When the timer sounds, draw a line across the page. Above the line, write in your own handwriting: “Thanks for sharing.”
Below the line, set a timer for 15 minutes and begin writing whatever comes—a story fragment, a memory, an image, a question. The only rule is that your pen keeps moving.
When you finish, place your hand on the page and feel what it's like to have created this bridge between acknowledgment and action.
The true power of your creative practice lives not in unbroken consistency but in your capacity for generous return. Each time you come back to the page without the heavy narrative of failure, you strengthen not just your creative practice but your relationship with your own creative essence.
That essence remains, patient and present, waiting for you to simply pick up your pen and say, “Thanks for sharing, I'll write it anyway.”

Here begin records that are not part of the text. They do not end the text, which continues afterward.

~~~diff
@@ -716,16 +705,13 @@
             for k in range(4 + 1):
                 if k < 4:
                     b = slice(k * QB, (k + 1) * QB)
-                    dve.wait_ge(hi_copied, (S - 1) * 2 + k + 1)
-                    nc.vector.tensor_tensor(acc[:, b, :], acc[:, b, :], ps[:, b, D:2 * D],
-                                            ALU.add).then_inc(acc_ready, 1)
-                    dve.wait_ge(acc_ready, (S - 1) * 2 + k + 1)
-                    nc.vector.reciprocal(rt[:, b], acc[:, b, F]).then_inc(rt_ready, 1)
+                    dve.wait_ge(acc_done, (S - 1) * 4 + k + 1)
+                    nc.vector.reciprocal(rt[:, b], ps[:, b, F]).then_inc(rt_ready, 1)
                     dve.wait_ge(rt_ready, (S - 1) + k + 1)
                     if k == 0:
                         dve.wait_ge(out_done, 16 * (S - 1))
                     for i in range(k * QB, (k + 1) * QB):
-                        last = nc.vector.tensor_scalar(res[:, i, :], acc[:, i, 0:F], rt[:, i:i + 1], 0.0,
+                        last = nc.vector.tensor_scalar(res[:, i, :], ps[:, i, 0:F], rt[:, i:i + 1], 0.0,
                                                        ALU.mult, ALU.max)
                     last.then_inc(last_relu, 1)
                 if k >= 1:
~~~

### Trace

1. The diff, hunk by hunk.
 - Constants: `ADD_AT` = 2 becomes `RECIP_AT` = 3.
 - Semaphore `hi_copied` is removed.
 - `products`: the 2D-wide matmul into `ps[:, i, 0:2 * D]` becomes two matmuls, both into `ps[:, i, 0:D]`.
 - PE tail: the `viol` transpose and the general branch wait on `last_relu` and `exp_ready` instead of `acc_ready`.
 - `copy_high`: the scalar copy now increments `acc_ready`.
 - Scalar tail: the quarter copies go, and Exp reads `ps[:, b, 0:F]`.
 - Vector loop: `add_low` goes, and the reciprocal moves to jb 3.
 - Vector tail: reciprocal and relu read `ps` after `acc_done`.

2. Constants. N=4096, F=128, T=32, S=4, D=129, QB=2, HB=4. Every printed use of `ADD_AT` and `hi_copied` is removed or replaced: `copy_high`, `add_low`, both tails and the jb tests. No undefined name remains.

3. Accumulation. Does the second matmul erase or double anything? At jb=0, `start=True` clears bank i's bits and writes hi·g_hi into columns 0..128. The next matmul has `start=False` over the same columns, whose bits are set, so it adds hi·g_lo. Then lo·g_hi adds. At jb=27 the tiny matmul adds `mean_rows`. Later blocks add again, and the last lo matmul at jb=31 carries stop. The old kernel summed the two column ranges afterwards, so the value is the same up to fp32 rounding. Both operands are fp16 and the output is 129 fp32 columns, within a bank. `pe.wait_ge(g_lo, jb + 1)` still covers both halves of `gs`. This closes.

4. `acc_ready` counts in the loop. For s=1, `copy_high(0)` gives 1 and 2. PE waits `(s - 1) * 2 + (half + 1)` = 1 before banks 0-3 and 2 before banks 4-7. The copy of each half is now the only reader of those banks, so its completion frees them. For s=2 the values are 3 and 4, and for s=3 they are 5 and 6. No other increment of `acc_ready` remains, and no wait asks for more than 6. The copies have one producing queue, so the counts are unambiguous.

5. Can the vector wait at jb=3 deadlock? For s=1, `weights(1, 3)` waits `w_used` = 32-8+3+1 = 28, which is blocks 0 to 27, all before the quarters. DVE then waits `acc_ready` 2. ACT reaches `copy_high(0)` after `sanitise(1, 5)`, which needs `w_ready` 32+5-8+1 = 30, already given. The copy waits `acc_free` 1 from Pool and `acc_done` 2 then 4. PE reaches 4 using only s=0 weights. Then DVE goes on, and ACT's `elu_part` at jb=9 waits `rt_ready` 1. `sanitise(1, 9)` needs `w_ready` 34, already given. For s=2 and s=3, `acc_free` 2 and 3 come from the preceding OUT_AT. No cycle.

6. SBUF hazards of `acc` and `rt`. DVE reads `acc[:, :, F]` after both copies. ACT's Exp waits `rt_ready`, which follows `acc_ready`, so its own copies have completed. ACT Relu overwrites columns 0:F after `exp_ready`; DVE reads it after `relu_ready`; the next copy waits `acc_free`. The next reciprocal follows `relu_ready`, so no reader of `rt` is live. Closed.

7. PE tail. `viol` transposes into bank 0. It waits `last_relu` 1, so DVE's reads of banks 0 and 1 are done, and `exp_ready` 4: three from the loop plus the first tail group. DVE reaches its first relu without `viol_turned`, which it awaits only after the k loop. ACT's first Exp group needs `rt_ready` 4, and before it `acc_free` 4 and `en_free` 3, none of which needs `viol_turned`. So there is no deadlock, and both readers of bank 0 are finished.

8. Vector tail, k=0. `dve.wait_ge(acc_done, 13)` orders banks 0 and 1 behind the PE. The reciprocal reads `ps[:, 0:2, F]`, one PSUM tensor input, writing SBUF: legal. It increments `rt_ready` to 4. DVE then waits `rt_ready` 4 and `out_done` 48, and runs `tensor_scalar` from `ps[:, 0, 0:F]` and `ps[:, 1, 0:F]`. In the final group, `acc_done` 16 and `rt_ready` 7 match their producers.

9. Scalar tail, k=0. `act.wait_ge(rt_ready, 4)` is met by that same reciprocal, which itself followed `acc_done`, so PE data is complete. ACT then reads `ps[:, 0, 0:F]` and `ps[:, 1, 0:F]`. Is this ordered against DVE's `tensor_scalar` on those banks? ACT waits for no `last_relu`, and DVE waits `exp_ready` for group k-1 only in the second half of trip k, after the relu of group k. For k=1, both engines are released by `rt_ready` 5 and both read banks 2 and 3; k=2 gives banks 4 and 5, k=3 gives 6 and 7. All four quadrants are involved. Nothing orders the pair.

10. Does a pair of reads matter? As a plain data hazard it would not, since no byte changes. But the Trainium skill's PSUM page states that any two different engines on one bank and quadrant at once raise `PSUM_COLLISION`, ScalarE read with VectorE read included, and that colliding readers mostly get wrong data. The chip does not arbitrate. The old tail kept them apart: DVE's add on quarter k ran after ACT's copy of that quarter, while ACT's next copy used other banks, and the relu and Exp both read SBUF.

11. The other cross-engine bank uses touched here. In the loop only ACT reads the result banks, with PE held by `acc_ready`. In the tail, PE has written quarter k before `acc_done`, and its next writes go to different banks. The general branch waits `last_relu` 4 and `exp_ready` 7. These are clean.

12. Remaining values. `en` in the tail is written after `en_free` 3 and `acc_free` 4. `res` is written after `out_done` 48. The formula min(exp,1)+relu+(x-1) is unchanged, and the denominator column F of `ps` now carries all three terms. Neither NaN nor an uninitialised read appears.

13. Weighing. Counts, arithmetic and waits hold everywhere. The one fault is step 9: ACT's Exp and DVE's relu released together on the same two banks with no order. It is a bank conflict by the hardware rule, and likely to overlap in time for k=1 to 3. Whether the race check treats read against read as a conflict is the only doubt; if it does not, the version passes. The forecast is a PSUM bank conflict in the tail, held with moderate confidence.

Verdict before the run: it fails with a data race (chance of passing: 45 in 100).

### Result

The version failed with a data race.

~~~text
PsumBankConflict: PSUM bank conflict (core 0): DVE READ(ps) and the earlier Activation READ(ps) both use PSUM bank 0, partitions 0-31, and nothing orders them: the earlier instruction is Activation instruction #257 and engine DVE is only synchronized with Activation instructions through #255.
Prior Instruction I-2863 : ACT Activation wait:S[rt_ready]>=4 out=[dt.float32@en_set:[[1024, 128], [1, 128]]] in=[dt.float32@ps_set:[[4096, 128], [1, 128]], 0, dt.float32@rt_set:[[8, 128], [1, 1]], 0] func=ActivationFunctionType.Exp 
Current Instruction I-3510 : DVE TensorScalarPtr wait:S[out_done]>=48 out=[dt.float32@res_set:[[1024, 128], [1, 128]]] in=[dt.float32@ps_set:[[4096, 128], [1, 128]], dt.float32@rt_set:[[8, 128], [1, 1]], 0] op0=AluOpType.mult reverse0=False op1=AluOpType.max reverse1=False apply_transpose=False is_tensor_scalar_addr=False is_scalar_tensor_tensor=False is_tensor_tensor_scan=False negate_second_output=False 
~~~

Some things I’m loving right now
I have been not so keen on this part of this newsletter mostly because I ran out of gas about makeup stuff and stopped caring, but I wanted to note that since my post 2022 hair shedding after getting covid and my mother dying ALL AT ONCE, I think I finally have come back to my previous fullness. I tried Nutrafol for nearly a year and didn’t really see much improvement. I switched to Moon Juice’s Super Hair about four months ago and have seen a lot of new growth and suddenly my hair just feels like I remember it again. It has similar ingredients to Nutrafol but Amanda Chantal Bacon told me (very kindly and generously over DM) that the difference is that the Moon Juice is bioavailable. The other main diff is that it’s also a multivitamin with a bunch of B vitamins that I might have been low on, and just correcting that seems to have done the trick. This is just my experience, but after having kids I was suboptimal in in iron and B12 which are key for healthy hair stuff and also I like that the moon juice has ashwagandha in it too.

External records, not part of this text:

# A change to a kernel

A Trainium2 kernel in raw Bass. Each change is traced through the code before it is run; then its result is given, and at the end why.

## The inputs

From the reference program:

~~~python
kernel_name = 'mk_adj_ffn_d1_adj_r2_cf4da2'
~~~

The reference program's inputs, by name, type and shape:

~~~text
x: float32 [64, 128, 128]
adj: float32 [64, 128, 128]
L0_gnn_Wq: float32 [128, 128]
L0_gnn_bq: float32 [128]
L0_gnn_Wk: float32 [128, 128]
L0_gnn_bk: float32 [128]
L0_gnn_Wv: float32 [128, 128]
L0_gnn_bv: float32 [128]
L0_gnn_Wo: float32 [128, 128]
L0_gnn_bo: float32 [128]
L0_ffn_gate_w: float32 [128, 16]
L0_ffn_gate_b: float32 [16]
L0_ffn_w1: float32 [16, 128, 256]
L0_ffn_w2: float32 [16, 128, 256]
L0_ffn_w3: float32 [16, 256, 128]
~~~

Not recommending this but not not recommending it? Just see the below image. I actually spent too long writing a pitch last year to a big mag about why skorts are a feminist revelation after I found much joy in wearing this one . The pitch was rejected but my feeling stands.

The Fountain Community! I have been an official co-business owner (whaaaa?!) now for almost a month since our soft launch and every day I am so ignited by the community that is taking shape. It’s now been long enough to hear accounts of people doing the coursework and having massive shifts in their writing lives and lives in general (it’s all connected!) It’s like nothing I’ve ever experienced before. It’s sort of like how they say you have to write the book you want to read; we created the community we wished existed. It’s sort of like my online dream commune. Every time I pick up my phone, I know there’s a place to cruise to that is enriching and not a mindless loop. And there’s so much on the way with it. We’re just getting started. You can try a free Clearing to get a small taste. I’ve been going through the coursework again myself and have been really moved by what’s coming up for me around some of my deeply held stories about myself and what I’m capable of. Knowing I have the tools to transform these things and not allow them to morph into blocks is so freeing.

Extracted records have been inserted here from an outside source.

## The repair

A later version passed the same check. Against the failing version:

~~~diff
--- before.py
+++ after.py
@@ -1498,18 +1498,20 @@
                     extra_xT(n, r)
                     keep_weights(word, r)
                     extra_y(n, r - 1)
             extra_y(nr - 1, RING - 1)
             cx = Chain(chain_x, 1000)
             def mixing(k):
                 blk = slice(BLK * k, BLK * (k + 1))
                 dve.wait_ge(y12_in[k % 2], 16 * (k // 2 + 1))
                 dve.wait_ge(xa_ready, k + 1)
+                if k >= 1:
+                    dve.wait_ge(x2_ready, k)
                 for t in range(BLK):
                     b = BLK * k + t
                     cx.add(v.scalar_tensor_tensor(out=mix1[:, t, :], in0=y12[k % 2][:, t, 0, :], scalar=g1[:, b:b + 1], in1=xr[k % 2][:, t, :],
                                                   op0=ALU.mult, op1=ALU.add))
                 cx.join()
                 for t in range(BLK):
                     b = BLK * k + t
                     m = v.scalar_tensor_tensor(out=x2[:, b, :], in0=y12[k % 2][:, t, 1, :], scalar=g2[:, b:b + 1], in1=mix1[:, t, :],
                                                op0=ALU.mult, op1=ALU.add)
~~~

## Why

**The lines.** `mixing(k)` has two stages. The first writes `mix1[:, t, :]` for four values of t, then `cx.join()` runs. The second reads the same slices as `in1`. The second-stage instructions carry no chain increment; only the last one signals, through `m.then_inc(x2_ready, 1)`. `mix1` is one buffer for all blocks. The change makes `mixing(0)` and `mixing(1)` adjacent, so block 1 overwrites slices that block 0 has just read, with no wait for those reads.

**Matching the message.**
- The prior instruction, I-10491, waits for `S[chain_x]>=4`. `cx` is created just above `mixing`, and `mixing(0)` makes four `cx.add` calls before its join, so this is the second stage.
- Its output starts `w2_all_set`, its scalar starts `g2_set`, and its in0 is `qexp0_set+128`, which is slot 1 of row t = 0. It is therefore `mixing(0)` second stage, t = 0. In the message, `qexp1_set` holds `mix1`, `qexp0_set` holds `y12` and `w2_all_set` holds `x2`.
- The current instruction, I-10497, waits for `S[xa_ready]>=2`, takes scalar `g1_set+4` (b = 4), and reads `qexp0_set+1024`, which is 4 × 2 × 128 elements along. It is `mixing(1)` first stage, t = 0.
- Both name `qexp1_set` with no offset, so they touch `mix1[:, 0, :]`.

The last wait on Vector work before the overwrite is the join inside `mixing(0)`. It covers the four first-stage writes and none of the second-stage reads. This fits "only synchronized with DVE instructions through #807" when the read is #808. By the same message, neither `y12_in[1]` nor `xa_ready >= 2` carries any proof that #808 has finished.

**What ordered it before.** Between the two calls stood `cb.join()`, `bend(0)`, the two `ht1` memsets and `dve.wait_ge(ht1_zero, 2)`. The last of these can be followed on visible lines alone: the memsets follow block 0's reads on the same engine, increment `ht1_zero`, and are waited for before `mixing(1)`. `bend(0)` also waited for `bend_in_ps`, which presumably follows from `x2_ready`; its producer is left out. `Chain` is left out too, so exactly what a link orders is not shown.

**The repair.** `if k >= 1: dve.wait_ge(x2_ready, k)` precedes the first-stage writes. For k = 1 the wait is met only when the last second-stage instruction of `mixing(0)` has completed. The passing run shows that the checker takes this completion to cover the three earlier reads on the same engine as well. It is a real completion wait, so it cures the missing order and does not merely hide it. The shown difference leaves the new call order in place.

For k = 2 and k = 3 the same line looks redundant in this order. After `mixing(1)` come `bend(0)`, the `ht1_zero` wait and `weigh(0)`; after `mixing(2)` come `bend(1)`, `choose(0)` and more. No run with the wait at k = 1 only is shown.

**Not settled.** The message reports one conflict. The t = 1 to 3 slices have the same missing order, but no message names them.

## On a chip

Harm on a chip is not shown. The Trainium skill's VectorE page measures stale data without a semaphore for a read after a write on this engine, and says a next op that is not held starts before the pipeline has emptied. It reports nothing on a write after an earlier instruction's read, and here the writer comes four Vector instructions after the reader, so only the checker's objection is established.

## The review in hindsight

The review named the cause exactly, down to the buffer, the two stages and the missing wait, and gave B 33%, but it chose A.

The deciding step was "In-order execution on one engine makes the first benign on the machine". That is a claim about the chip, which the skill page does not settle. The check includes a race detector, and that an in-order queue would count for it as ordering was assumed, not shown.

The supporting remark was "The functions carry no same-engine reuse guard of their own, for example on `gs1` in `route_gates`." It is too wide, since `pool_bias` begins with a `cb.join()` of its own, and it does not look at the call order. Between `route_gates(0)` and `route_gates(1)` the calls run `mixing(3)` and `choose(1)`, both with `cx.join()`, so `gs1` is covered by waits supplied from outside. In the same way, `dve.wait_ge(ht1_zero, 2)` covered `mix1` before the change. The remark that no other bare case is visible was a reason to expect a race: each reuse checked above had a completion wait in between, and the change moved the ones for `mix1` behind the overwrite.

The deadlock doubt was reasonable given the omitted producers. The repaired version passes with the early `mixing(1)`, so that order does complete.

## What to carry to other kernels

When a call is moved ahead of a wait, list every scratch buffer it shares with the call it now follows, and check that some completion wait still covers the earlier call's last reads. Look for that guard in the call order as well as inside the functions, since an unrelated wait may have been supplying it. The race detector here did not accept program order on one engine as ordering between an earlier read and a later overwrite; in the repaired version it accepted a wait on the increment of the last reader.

Okay, that’s all for now! Let me know if you do the exercise and how it goes for you.
With deep faith in your creative spirit and your capacity for generous return,
Chelsea
Parts of this entry make for a pretty funny pairing with MADWOMAN, which I started reading earlier this week & am having a very hard time putting down!! <3
oh my gosh, I NEEDED to hear "thanks for sharing. Write it anyway" today. I used to use the 5-Minute Journal years ago but had totally forgotten about this message!
I'm so grateful for The Fountain because I've been hanging out in there lately to counteract the resistance I've been feeling with my WIP. But I think "thanks for sharing. Write it anyway" is the extra little magic to help me get back to my work. Your posts always seem to come at the exact right moment.
Hope you had a great birthday, fellow March baby!